The Book of Job is not primarily a meditation on theodicy. It is not even an extended lament with its patterned movement from lament to praise. No, the Book of Job, according to J. Gerald Janzen in his recent contribution to the Interpretation series of Bible commentaries, is a call and a challenge "to be dust in God's image," to take up the divine image as a creature engaged with the "partly determinate, partly indeterminate character of the world."
With such words, Janzen tackles head on the central dilemma for anyone who would dare to venture a commentary on Job, namely, how to make a book so provocative on a superficial level equally provocative when studied in detail. Janzen does so by casting his net wide from the very beginning. Rather than reading Job solely from the point of view of the question on the human side ("Why do the righteous suffer?"), Janzen proposes a prior and deeper question from the side of God ("Why are the righteous pious?"). A dialectic is thus set rolling which propels the book forward and which finds its focus in the humanity of Job, torn between his creation by God as a creature of dust and his invitation from God to share a vocation of royalty. Job is, therefore, essentially a question posed by God about God which, when shared with Job, establishes a "covenant" of inquiry that challenges the very meaningfulness of life itself.

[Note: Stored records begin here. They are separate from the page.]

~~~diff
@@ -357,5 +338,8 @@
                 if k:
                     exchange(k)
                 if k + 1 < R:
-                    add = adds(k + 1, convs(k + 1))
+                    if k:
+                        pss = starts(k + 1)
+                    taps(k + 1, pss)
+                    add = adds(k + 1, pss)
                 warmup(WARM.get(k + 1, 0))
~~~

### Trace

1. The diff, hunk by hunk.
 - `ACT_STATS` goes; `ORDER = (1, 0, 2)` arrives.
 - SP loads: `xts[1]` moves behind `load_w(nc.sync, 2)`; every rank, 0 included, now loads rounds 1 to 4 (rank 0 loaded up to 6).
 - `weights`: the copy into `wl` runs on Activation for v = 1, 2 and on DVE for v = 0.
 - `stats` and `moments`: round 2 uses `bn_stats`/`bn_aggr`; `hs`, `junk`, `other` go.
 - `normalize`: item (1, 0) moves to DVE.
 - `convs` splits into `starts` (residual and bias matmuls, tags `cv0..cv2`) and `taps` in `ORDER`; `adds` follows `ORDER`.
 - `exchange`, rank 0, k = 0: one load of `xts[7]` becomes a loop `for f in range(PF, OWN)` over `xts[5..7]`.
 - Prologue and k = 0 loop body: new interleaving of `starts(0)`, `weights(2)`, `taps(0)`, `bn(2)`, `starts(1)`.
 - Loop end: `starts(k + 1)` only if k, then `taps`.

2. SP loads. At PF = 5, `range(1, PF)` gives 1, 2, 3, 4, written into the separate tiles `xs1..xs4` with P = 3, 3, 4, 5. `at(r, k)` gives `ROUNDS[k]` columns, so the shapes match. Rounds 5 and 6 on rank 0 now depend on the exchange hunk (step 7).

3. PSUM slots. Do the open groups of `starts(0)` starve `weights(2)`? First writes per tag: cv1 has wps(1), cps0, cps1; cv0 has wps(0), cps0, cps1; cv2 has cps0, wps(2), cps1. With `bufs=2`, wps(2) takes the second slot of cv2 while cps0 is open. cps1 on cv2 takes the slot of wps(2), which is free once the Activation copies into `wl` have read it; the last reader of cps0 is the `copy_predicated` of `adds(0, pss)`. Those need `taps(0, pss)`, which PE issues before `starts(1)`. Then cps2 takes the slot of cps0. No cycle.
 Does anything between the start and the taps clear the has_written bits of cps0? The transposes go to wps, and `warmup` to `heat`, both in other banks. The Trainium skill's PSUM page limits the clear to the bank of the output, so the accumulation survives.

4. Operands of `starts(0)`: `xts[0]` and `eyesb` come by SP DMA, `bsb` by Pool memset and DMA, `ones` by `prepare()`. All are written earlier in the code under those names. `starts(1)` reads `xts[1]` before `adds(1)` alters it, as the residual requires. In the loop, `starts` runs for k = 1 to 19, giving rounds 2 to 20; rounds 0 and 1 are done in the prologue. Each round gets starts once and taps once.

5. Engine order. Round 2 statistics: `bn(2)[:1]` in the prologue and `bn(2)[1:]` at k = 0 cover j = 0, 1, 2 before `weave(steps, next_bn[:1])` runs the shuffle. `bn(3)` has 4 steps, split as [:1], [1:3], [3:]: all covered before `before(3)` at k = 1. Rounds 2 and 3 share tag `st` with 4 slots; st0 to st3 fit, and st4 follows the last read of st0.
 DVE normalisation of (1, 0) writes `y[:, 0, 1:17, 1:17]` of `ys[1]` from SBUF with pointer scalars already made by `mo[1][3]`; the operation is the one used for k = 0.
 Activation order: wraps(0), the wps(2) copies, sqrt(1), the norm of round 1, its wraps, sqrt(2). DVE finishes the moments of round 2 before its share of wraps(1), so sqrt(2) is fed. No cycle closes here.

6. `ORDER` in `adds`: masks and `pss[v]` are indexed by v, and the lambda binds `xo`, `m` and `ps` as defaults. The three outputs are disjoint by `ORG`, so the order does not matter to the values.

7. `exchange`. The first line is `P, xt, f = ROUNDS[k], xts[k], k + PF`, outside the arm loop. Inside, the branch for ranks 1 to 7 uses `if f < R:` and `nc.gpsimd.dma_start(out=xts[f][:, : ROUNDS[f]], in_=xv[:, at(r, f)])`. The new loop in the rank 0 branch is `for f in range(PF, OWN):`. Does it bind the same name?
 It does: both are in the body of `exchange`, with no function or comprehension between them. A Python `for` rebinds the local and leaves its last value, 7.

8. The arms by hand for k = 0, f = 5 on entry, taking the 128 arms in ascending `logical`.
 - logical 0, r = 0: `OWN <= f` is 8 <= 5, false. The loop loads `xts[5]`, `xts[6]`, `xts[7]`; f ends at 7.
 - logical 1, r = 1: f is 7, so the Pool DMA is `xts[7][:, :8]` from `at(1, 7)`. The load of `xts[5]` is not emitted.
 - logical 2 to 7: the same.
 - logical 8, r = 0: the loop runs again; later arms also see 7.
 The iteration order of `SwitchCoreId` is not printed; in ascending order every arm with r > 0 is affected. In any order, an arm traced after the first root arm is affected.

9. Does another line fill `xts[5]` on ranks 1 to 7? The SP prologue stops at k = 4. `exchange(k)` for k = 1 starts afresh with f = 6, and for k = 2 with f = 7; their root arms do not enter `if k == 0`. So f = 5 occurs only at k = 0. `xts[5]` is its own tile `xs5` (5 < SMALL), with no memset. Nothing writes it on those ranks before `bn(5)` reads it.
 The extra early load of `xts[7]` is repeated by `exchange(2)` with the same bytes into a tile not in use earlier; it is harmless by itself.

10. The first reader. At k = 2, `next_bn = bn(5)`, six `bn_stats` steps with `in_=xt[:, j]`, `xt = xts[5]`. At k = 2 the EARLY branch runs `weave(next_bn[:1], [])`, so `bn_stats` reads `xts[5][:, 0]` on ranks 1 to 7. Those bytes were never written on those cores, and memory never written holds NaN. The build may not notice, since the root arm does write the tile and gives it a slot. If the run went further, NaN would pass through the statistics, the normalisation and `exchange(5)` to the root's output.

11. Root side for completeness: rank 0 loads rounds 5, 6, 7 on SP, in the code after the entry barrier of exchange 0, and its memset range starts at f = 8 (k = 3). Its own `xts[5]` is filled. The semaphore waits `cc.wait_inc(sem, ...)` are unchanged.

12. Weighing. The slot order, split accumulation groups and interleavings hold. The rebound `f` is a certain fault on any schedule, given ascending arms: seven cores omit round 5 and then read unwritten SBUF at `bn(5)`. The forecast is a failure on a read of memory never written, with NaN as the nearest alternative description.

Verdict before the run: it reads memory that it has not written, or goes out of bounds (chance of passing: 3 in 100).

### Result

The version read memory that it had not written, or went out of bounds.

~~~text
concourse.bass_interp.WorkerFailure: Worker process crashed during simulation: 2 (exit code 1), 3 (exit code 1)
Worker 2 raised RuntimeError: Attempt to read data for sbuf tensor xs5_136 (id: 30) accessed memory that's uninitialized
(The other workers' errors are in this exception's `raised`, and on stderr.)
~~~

It is this dialectical perspective that gives to Janzen's commentary both its sense of open inquiry and purposeful direction from beginning to end, such as: (1) when he places this dialectic within the history of religions (refuting two analogous attempts by Jacobsen and Cross), the literature of the Old Testament (Genesis 1, Psalm 8, Second Isaiah, etc.), and, only tangentially, the vocation of Christ and the New Testament (a move regarding which he is justifiably cautious); (2) as he stresses the importance of "form" over "content," arguing for reading the book of Job as a unity which culminates in the "ironical" (a key adjective in Janzen's approach) questions of God in chapters 3 8-4 1; and (3) whenever he grounds his argument in particulars of structure, language, and style, such as his illuminating reading of Job 42:6b as "I repent concerning (versus in) dust and ashes."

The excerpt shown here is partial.